Member of the Wyoming House of Representatives
- In office 1980–1994
- Preceded by: Thomas I. Getter
- Succeeded by: George McMurtrey
- Constituency: Campbell County (1980-1993) 52nd district (1993-1994)

Personal details
- Born: Earl Richard Wallis September 25, 1931 near Bosler, Wyoming, U.S.
- Died: September 27, 2022 (aged 91) El Paso, Texas, U.S.
- Party: Republican
- Occupation: rancher

= Dick Wallis =

American politician (1931–2022)

Earl Richard Wallis (September 25, 1931 – September 27, 2022) was an American politician in the state of Wyoming. He served in the Wyoming House of Representatives as a member of the Republican Party.
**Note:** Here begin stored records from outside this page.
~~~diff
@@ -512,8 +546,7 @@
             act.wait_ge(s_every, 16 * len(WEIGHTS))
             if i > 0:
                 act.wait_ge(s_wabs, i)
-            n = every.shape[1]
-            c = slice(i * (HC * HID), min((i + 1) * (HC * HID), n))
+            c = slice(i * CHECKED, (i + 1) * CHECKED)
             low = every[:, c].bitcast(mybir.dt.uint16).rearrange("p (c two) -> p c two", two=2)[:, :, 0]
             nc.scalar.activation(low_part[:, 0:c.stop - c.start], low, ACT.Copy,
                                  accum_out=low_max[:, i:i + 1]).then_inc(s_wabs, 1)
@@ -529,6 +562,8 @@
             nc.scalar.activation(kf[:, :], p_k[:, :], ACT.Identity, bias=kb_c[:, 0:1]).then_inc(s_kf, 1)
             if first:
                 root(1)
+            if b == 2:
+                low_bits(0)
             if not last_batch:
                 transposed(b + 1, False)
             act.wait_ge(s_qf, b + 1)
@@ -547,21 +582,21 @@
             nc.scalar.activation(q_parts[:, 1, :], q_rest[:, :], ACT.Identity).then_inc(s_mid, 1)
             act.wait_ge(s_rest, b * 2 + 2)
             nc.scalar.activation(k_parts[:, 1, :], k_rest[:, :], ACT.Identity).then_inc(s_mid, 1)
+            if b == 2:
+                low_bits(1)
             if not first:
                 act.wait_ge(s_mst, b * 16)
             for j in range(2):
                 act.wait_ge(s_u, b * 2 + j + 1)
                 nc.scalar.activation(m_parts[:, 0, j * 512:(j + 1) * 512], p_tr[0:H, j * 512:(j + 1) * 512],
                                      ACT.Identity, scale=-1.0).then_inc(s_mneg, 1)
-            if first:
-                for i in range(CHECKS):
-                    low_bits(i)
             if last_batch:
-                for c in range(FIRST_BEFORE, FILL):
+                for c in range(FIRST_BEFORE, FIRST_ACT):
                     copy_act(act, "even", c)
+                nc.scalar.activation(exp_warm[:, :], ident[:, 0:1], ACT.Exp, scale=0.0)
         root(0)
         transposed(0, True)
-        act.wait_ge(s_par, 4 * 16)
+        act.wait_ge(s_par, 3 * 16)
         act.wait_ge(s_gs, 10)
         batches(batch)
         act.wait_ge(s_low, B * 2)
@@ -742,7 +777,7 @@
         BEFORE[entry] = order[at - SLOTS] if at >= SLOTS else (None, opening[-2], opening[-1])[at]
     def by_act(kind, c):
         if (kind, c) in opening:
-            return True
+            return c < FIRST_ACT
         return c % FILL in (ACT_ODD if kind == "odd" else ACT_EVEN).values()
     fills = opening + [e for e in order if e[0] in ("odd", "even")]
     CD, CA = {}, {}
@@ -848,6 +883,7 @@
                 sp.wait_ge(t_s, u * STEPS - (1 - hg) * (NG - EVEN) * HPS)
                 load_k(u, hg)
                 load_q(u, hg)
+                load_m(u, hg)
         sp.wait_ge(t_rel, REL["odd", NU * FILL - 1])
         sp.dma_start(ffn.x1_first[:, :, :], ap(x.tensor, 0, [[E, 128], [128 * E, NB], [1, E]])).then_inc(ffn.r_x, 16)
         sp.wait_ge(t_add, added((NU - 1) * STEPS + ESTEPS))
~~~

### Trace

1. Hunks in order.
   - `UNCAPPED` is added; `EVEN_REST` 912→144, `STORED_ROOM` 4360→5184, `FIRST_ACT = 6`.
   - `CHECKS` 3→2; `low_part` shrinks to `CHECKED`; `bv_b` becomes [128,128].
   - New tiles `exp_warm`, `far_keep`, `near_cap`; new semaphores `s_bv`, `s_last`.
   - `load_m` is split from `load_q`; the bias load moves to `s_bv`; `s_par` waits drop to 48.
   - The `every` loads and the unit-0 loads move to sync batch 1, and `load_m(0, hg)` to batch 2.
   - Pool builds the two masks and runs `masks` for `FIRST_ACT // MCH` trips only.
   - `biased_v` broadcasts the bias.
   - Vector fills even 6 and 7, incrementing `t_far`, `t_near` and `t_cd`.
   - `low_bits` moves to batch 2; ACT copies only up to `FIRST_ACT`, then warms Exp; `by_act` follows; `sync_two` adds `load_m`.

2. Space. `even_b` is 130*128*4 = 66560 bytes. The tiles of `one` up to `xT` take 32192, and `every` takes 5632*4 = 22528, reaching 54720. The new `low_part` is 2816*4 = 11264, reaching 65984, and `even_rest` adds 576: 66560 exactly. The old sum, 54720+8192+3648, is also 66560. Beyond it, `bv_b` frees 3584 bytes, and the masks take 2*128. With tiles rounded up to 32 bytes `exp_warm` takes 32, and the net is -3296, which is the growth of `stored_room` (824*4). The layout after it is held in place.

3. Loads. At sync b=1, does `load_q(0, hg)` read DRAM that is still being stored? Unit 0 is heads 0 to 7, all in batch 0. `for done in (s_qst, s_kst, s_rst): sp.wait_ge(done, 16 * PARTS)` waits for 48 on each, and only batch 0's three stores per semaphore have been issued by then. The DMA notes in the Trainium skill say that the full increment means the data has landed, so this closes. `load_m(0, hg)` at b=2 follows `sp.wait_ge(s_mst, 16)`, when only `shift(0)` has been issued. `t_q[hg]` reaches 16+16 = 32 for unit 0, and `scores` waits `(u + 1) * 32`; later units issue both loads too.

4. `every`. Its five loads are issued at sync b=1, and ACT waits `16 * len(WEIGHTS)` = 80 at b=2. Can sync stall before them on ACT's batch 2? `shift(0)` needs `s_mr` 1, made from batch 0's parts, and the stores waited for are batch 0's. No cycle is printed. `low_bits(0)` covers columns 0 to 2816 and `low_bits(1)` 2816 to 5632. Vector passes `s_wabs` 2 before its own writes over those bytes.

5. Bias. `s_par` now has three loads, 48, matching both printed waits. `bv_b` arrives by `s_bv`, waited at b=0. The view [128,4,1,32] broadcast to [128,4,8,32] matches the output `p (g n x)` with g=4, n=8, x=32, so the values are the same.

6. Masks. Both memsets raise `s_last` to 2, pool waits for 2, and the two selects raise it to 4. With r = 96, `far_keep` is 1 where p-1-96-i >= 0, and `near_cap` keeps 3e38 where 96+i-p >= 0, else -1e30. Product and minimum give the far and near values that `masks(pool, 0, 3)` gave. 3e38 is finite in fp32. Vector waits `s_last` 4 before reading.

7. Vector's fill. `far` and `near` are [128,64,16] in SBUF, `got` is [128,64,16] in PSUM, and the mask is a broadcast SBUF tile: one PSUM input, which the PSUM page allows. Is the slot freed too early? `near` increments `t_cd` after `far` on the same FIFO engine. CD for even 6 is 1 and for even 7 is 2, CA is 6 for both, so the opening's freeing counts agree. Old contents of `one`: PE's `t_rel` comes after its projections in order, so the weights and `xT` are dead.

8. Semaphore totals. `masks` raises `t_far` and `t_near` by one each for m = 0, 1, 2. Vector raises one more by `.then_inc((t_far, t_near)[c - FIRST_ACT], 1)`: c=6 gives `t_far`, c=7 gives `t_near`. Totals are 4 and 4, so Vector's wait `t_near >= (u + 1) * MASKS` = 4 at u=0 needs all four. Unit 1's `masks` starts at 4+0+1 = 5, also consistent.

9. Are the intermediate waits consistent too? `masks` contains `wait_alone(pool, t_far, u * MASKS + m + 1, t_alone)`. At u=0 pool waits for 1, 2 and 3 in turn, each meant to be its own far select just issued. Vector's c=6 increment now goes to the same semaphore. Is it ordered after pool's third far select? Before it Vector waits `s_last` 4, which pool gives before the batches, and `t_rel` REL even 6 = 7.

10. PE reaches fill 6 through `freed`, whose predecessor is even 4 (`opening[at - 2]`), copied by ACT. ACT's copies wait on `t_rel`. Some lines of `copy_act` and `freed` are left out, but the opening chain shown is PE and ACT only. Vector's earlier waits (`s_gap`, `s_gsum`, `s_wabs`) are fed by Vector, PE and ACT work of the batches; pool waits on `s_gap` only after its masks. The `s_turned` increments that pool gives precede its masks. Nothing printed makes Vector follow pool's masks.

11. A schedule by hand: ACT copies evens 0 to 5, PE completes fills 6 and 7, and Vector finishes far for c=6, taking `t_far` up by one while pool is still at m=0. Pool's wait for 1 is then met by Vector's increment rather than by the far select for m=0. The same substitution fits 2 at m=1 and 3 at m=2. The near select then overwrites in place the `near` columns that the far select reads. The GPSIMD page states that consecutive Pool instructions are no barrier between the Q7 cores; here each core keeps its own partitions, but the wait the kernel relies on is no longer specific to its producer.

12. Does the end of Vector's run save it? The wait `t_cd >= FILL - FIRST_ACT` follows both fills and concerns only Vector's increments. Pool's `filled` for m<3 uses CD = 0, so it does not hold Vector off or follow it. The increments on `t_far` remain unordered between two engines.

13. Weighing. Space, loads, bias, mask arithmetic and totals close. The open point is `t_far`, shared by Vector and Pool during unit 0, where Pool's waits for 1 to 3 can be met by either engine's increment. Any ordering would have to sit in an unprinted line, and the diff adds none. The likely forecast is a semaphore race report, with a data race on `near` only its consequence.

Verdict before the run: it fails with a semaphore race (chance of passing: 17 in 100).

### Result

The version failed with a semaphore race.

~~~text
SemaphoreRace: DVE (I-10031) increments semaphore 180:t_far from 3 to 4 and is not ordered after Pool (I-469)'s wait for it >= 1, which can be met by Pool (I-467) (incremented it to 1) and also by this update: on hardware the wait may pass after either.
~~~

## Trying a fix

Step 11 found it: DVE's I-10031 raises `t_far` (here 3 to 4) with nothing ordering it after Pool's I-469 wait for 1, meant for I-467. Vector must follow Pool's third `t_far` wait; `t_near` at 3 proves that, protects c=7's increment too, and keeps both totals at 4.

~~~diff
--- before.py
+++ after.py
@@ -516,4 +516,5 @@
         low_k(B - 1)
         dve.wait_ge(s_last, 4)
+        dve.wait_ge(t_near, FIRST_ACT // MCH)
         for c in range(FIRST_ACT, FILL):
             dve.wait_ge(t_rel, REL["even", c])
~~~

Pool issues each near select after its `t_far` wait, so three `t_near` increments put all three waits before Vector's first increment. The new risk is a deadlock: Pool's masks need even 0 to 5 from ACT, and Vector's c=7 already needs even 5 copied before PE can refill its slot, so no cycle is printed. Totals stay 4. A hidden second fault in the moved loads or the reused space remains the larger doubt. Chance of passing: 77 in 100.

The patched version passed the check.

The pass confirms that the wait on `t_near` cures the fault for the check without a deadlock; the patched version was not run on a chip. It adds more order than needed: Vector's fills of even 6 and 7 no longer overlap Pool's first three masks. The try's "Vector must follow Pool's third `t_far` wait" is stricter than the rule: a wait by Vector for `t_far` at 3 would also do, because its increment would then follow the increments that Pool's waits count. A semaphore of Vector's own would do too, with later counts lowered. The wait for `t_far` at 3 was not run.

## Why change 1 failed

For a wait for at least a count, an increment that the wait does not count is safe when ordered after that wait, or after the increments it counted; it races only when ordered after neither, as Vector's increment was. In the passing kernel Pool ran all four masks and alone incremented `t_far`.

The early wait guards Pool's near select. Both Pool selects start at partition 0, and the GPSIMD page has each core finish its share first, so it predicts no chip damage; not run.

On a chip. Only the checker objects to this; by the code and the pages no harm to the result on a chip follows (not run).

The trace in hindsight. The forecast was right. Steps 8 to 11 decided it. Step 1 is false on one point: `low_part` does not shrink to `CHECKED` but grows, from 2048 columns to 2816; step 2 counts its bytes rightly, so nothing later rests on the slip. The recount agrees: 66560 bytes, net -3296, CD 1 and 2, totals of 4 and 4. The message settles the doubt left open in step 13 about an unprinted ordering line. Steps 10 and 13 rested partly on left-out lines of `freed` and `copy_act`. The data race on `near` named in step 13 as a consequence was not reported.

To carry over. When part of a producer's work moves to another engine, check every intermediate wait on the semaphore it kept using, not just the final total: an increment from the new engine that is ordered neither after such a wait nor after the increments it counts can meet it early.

Initially, he represented Campbell County, but after Wyoming switched the state legislature from a county-based system to a district based system in 1992, he represented the 52nd district. He was initially appointed on January 30, 1980 to replace Thomas I. Getter, who had resigned.

He attended Colorado State University and the University of Wyoming and is a rancher. His daughter Sue Wallis also served in the Wyoming House of Representatives. Dick Wallis died in El Paso, Texas on September 27, 2022, two days after his 91st birthday.